Usciti dalla fermata di Neasden è necessario prendere due diversi autobus per arrivare al tempio: ma non hanno nulla a che vedere con gli autobus a due piani che riempiono il centro di Londra: sono piccoli e fatiscenti, i conducenti sono visibilmente stanchi e insofferenti e la proverbiale puntualità ed efficienza dei trasporti londinesi è ormai solo un ricordo.

Attendiamo alla fermata l'autobus che dovrebbe portarci al tempio che, puntualmente arriva, anzi: a distanza di pochi minuti ne arrivano tre, ma tutti con il cartello "fuori servizio". Nessuno ha saputo spiegarci il perchè. Alla fine, avvezzi alle usanze romane, e consci che quello deve essere un giorno sfortunato per noi, facciamo come avremmo fatto a Roma in un giorno di quelli "neri": decidiamo di  andare "by feet".

Alla fermata, però, facciamo una interessante conoscenza. Un signore indiano dell'apparente età di 60 anni,  nato in Kenya,  ci racconta la sua vita: dice di aver visitato tutti i pesi europei tranne l'Italia, che le sue figlie vivono tutte a Londra e che è contento perchè le vede spesso. Si dilunga a a raccontarci che vive a Londra da 10 anni e poi comincia a decantare quelle che lui immagina essere le "meraviglie" dell'Italia che non ha mai visto. Tra le meraviglie indica in particolare due persone: Donadoni e Paolo Rossi. Un fatto abbastanza divertente sul quale scherziamo in abbondanza visto che era passato il secondo autobus fuori servizio e avevamo tempo da occupare mentre speravamo che ne arrivasse un terzo.

Nel frattempo il caldo si era fatto insopportabile con una temperatura che, quel giorno, a Londra superava i 30 gradi.

Alla fine salutiamo il gentile signore che aspettava pazientemente il suo autobus da molto prima che arrivassimo noi  e ci avviamo verso il tempio a piedi. Nel tragitto l'ennesima maledizione: una delle mie scarpe da ginnastica decide di rompersi rendendo ancora più avventurosa e difficile la nostra camminata.

Arrivati nei pressi del tempio vediamo prima di tutto la Swaminarayan School, Centro di istruzione e cultura indù.

Dall'altra parte della strada finalmente vediamo l'imponente edificio bianco (molto marmo di Carrara)  del tempio. L'ingresso è presidiato da una guardia che ci permette di fare qualche foto all'esterno e poi ci obbliga a lasciare le borse e tutto ciò che abbiamo in un edificio posto di fronte al tempio, accanto al supermercato e al ristorante indiano.

Dopo aver lasciato tutto ci fa finalmente entrare in un edificio posto accanto al tempio  dove veniamo di nuovo attentamente osservati e perquisiti fino a quando una gentile signora dice a me di andare a destra e a mio figlio di andare a sinistra, verso le rispettive stanze, poste ai due lati dell'ingresso, in cui dovevamo lasciare le nostre scarpe.

A quel punto ho pensato che era un bene dover lasciare le scarpe, visto che le mie erano fuori uso. Tuttavia il fatto di dover procedere da quel momento in poi a piedi scalzi mi ha creato un certo disagio, era un pò come sentirsi "nudi".

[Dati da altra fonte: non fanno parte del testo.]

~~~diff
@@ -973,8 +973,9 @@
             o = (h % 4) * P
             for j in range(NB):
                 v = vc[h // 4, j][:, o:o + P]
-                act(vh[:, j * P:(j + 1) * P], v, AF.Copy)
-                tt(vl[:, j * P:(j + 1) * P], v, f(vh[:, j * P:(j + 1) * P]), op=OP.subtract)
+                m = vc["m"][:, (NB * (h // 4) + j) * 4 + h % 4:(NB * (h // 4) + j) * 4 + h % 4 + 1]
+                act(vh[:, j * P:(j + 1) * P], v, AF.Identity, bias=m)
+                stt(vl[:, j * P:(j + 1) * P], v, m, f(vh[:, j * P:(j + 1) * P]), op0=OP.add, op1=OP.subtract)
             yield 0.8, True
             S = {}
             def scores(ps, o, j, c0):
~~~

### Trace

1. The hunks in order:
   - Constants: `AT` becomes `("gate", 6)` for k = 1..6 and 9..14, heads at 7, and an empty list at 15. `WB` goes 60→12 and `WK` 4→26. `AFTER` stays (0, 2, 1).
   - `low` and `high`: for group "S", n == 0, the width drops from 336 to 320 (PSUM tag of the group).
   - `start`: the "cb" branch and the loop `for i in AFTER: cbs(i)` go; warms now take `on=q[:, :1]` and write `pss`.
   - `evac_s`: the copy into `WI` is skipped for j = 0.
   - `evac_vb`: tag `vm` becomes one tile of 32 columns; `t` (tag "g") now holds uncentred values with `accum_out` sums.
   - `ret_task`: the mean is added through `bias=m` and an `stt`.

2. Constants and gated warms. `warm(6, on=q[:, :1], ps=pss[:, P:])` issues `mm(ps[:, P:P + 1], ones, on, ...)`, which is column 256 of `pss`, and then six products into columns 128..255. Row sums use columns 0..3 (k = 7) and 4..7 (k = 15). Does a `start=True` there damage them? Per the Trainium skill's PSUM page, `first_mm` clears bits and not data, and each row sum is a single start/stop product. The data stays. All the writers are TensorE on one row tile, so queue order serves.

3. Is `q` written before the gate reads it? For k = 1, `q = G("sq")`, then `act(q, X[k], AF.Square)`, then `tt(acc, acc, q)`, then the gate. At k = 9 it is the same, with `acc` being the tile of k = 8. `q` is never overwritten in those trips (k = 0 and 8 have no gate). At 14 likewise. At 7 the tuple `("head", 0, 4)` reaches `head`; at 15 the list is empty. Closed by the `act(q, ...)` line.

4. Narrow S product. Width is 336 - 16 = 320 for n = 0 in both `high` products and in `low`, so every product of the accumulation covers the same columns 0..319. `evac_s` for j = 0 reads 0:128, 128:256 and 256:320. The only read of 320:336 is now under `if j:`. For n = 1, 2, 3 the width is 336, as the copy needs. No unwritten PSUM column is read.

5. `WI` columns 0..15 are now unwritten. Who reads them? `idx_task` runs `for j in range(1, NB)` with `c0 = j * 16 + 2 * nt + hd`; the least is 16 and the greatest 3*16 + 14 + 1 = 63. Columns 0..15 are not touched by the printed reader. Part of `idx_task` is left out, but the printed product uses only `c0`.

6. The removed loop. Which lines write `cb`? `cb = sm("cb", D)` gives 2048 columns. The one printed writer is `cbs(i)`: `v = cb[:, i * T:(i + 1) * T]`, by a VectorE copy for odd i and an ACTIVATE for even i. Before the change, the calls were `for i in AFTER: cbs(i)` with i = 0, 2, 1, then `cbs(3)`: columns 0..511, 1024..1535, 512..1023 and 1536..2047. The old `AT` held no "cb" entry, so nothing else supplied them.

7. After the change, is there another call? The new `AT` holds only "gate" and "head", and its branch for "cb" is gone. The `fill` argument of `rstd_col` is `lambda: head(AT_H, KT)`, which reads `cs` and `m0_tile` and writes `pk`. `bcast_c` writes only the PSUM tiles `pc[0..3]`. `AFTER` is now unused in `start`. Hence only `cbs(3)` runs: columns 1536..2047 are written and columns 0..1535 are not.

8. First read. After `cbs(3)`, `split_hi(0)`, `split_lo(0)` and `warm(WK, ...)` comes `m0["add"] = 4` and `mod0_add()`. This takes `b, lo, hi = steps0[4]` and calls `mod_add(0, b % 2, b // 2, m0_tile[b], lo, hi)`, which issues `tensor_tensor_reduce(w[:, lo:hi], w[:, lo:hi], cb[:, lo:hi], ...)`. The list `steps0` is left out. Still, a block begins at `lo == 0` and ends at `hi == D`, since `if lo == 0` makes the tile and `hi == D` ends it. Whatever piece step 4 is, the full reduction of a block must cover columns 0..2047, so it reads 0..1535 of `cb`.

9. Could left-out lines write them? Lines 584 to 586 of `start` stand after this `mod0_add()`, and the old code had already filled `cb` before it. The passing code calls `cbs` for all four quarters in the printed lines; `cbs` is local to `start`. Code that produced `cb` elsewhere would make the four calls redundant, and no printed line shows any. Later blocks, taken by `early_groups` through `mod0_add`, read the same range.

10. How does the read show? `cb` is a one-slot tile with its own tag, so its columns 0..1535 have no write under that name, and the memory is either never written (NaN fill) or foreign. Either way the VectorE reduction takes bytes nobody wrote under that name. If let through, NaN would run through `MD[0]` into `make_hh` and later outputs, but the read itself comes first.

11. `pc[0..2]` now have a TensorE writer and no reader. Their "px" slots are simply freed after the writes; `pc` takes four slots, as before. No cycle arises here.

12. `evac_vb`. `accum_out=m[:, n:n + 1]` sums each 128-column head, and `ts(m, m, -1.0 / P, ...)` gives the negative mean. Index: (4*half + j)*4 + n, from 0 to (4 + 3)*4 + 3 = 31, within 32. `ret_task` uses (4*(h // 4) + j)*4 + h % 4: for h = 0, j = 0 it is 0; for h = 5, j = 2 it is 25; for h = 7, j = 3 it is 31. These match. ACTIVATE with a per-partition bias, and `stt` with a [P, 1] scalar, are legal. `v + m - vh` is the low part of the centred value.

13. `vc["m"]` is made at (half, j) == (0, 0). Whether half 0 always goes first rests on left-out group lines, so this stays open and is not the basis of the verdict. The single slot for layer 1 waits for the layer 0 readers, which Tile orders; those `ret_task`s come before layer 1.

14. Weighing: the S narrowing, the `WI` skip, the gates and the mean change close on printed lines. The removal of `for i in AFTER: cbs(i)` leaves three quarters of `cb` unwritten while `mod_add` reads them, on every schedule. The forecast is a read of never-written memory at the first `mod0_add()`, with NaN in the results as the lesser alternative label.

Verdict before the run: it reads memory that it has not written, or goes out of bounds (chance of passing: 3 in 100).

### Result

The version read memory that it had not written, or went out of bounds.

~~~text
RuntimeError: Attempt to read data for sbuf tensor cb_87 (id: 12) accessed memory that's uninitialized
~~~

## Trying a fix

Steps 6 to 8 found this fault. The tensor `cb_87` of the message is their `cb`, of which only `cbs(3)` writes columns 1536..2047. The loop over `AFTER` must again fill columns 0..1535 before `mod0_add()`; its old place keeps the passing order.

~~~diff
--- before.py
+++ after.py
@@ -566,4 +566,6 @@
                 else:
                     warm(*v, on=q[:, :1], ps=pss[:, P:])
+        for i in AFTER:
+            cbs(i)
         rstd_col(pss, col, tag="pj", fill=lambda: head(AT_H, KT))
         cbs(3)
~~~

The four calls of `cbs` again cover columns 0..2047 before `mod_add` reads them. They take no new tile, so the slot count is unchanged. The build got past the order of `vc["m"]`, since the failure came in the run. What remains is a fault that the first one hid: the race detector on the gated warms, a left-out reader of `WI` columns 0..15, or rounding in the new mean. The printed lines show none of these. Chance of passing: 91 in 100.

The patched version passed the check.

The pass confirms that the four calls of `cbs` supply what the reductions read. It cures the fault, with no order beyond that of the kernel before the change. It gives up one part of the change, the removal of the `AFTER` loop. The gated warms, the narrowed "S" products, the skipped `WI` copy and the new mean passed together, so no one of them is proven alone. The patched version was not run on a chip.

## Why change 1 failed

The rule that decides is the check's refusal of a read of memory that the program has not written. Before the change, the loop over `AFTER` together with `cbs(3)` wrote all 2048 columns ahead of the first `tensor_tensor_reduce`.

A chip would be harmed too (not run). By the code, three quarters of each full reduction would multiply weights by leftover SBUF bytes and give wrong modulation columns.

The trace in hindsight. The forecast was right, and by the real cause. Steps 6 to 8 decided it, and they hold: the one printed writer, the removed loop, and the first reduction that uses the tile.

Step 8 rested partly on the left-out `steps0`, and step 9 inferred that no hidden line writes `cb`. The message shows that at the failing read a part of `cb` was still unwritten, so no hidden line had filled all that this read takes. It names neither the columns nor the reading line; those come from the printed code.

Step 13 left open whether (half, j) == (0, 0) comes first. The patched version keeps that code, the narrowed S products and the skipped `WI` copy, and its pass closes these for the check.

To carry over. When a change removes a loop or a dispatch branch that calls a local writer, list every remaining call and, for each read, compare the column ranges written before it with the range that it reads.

Fatto questo ulteriore atto di obbedienza agli usi e costumi indù ci avviamo verso l'interno dell'edificio dove vediamo alcuni anziani indiani parlare tra loro e voltarsi al nostro passaggio con dei bellissimi sorrisi stampati sul viso. Ci troviamo in quello che è stato costruito per essere il centro culturale e il luogo destinato ad ospitare i fedeli per la preghiera.

Arrivati a un certo punto vediamo, alla nostra sinistra, una stanza con una ventina di persone sedute per terra e un maestro che stava facendo una sorta di "omelia" voltato verso di loro mentre alla sua sinistra (al centro della stanza) si vedeva una stratuetta femminile dalla quale sprigionava una fontana d'acqua. L'anziano maestro parlava una lingua del tutto sconosciuta e noi siamo rimasti qualche momento ad osservare rimanendo fuori della porta fino a che un'altra persona ci ha invitato ad entrare e a sederci per terra, separati dai fedeli grazie a una piccola balaustra. 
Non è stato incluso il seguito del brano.